Project description:Cell-to-cell variation is a universal feature of life that impacts a wide range of biological phenomena, from developmental plasticity to tumor heterogeneity. While recent advances have improved our ability to document cellular phenotypic variation the fundamental mechanisms that generate variability from identical DNA sequences remain elusive. Here we reveal the landscape and principles of cellular DNA regulatory variation by developing a robust method for mapping the accessible genome of individual cells via assay of transposase accessible chromatin sequencing (ATAC-seq). Single-cell ATAC-seq (scATAC-seq) maps from hundreds of single-cells in aggregate closely resemble accessibility profiles from tens of millions of cells and provides insights into cell-to-cell variation. Accessibility variance is systematically associated with specific trans-factors and cis-elements, and we discover combinations of trans-factors associated with either induction or suppression of cell-to-cell variability.
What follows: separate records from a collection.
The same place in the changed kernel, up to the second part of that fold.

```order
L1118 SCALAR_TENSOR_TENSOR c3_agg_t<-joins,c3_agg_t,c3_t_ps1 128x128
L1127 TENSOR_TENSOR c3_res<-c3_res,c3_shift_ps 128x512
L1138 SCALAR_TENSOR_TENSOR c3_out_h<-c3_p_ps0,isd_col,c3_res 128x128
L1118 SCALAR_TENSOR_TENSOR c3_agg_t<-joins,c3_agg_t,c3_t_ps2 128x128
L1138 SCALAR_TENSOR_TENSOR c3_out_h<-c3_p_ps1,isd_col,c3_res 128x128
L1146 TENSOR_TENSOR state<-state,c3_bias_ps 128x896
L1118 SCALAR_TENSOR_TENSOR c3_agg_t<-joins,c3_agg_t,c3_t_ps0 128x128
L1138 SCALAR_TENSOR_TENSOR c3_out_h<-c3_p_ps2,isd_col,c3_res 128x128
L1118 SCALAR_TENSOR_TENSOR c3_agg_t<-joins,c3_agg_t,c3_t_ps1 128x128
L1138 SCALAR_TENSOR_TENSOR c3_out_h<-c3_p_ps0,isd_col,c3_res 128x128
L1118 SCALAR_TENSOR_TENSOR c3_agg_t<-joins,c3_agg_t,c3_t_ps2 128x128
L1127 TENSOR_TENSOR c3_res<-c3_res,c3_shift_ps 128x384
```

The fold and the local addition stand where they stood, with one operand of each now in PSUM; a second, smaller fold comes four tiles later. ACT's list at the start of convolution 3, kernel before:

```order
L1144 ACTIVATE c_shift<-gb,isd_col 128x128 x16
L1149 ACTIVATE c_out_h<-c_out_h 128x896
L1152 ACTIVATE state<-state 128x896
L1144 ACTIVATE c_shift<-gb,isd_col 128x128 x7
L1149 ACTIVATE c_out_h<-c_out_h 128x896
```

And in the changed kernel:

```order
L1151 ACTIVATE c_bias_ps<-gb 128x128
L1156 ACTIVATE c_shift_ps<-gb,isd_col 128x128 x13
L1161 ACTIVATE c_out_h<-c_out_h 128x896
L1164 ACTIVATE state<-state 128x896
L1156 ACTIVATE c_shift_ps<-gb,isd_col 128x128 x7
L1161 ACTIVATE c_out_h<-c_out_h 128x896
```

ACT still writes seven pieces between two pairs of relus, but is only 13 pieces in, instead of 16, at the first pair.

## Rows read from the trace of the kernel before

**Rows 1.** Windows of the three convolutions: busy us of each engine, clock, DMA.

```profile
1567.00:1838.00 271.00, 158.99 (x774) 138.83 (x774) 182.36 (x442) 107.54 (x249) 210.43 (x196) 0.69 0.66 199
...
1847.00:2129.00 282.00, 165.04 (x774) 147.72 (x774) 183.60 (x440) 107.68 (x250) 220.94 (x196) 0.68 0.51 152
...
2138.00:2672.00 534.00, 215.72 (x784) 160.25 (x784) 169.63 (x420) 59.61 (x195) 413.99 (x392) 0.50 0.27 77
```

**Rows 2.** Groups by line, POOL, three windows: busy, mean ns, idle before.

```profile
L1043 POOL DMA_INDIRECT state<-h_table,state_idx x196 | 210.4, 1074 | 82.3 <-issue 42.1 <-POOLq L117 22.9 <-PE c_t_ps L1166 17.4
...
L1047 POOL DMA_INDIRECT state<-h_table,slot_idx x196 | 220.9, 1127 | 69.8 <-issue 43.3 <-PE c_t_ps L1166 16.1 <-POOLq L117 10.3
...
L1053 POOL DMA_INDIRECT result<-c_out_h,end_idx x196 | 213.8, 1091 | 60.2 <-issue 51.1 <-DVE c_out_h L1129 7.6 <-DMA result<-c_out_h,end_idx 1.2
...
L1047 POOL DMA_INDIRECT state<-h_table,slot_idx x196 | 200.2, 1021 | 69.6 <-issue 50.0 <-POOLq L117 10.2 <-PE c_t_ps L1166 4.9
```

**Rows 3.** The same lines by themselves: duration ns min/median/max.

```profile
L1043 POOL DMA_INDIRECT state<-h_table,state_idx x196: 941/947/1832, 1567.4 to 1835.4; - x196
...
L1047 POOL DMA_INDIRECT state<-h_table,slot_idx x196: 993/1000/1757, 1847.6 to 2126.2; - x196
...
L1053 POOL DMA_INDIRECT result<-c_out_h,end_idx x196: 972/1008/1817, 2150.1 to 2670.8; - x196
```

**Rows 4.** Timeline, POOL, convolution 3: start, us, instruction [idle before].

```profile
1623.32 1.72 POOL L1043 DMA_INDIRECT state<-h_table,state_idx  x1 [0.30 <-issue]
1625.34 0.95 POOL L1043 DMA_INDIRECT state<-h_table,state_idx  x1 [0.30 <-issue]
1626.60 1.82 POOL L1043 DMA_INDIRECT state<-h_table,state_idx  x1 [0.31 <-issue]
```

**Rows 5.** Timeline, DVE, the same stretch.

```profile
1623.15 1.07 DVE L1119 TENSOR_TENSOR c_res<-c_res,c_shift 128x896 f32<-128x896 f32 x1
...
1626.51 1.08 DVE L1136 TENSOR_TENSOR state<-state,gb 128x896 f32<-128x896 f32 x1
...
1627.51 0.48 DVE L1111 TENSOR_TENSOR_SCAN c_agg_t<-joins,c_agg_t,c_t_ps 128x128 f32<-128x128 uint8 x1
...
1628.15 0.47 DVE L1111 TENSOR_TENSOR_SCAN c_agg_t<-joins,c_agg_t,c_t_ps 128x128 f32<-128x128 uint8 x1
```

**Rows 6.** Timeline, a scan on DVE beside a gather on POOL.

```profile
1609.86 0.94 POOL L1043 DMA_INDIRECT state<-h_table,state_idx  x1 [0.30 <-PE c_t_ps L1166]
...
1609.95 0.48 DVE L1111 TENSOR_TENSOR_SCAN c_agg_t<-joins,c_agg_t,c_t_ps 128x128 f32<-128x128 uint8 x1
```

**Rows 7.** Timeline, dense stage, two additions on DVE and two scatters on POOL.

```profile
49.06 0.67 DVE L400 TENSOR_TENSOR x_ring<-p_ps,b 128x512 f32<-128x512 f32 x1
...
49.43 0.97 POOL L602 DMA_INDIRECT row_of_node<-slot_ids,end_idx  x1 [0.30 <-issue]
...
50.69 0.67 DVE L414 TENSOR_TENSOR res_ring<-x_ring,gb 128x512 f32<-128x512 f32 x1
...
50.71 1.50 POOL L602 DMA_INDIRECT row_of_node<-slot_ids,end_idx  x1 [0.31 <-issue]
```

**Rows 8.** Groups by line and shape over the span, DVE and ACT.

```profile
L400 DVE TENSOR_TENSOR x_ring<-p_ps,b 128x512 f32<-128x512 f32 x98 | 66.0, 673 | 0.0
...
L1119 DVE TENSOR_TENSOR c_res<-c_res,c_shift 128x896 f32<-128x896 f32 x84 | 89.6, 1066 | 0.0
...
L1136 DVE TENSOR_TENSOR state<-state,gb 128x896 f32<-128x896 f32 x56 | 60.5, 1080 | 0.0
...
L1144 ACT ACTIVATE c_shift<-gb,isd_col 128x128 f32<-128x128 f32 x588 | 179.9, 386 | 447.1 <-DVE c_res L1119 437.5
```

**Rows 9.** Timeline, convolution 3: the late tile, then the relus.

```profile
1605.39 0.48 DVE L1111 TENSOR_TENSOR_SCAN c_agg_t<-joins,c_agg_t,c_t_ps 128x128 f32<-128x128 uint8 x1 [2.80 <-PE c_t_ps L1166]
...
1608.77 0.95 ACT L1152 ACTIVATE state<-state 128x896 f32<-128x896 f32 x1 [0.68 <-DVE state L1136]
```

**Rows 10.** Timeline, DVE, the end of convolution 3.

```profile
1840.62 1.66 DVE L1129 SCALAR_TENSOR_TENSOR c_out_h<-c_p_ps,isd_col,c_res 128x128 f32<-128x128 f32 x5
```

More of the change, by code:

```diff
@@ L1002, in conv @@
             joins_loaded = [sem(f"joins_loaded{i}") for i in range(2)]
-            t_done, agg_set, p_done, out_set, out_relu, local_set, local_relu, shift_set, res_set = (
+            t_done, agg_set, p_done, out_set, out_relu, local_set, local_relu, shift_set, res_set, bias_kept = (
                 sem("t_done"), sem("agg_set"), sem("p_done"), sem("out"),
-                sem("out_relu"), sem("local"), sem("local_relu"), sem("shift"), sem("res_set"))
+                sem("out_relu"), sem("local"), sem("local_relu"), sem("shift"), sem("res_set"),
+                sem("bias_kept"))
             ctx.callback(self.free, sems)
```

We further identify sets of trans-factors associated with cell-type specific accessibility variance across 6 cell types. Targeted perturbations of cell cycle or transcription factor signaling evoke stimulus-specific changes in this observed variability. The pattern of accessibility variation in cis across the genome recapitulates chromosome topological domains de novo, linking single-cell accessibility variation to three-dimensional genome organization. All together, single-cell analysis of DNA accessibility provides new insight into cellular variation of the “regulome.” Profiles of single cell epigenomes, assayed using scATAC-seq, across 8 cell types and 4 targeted cell manipulations. The complete data set contains a total of 1,632 assayed wells.